Search code examples
pythonpython-polars

How to do rolling() grouped by day by hour in Polars?


Let's say you have a dataset with the following column, Node, Time, date, Hour, Amount. Time is spaced hourly. date is simply the current date corresponding to Time. You should have only one instance of a Node per hour.

Every day, for every Hour I want the average of Amount for the past 31 days in this hour.

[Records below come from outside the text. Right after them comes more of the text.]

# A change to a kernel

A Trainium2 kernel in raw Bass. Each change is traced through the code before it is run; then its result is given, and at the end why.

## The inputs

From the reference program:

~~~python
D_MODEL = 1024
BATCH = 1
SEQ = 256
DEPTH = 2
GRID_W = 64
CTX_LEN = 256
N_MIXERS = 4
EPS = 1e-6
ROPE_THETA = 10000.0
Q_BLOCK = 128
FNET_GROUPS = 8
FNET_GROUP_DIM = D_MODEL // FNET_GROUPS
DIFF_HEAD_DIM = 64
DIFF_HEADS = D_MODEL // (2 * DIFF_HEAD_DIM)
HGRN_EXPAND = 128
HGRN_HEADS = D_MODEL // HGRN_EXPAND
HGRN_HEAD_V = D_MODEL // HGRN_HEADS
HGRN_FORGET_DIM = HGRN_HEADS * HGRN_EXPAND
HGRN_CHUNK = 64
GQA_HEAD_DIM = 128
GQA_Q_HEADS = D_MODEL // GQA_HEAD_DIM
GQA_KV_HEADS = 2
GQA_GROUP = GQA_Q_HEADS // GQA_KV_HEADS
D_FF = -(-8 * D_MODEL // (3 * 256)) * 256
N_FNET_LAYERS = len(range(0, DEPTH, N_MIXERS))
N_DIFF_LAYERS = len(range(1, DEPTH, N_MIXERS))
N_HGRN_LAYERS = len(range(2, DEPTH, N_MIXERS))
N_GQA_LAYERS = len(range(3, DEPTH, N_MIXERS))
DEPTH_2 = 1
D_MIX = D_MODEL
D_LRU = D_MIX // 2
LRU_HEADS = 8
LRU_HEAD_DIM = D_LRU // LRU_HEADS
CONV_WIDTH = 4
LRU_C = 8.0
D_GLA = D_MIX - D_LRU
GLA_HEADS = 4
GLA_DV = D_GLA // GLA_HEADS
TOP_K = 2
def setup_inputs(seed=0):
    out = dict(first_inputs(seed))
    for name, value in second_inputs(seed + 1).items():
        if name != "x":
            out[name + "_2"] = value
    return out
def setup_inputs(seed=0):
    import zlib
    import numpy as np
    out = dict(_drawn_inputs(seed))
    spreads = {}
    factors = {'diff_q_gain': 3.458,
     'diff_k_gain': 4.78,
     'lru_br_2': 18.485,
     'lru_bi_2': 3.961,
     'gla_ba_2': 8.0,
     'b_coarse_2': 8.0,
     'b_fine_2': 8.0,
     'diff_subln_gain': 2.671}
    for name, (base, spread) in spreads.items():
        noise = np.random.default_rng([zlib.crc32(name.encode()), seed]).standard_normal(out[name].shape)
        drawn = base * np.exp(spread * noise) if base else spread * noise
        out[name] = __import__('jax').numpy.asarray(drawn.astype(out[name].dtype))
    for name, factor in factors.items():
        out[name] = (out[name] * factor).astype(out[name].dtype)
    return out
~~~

Here is the first thing I tried:

df.rolling('Time', period='31d', group_by=['date', 'Hour']).agg(pl.col('Amount').mean())

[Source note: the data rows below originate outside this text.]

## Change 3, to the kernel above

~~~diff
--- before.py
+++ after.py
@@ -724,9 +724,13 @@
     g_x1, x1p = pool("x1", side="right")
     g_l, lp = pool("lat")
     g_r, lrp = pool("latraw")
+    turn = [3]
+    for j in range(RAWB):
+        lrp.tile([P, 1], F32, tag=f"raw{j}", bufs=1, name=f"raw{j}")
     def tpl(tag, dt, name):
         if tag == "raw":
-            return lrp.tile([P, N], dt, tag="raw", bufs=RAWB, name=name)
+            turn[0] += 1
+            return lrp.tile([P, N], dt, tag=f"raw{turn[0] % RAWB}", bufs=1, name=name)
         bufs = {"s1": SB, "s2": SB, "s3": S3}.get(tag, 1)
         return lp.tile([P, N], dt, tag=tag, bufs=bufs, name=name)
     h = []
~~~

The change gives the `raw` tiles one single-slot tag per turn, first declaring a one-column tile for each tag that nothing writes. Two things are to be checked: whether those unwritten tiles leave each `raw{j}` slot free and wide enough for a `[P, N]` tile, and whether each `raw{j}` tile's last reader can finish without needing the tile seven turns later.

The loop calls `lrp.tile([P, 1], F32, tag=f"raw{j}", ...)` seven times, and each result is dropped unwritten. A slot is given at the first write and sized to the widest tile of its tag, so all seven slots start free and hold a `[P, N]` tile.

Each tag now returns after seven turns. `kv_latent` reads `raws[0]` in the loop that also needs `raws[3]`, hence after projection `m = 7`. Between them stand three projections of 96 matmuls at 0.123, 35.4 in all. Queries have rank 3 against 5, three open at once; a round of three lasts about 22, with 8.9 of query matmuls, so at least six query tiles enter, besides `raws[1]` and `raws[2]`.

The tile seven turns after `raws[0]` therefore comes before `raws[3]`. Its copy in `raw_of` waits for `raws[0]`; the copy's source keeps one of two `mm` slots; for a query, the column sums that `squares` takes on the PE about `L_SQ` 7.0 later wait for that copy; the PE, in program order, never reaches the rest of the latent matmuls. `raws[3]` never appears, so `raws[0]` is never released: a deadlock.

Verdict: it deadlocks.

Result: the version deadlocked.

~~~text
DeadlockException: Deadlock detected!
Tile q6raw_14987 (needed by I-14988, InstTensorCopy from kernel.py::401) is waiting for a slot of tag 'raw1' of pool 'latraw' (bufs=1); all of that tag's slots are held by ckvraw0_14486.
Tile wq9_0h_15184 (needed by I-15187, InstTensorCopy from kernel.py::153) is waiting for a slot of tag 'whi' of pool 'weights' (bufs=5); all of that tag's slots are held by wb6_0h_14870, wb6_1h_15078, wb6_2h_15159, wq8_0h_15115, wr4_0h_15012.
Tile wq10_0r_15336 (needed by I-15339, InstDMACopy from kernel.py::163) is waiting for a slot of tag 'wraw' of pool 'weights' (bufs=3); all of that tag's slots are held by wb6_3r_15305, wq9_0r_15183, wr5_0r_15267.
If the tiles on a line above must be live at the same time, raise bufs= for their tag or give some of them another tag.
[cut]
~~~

I expected to get back one row per Hour per day, but I got the same amount of rows as the original df:

enter image description here

What is it calculating exactly here and how can I do what I want it to do?

Thanks!


Solution

  • The answer from @keraion is the closest, but unfortunately it is super slow when you have a lot of rows and also fill up 128GB of ram in 5s. 2000 nodes per hour, which gives around 17_520_000 rows per year...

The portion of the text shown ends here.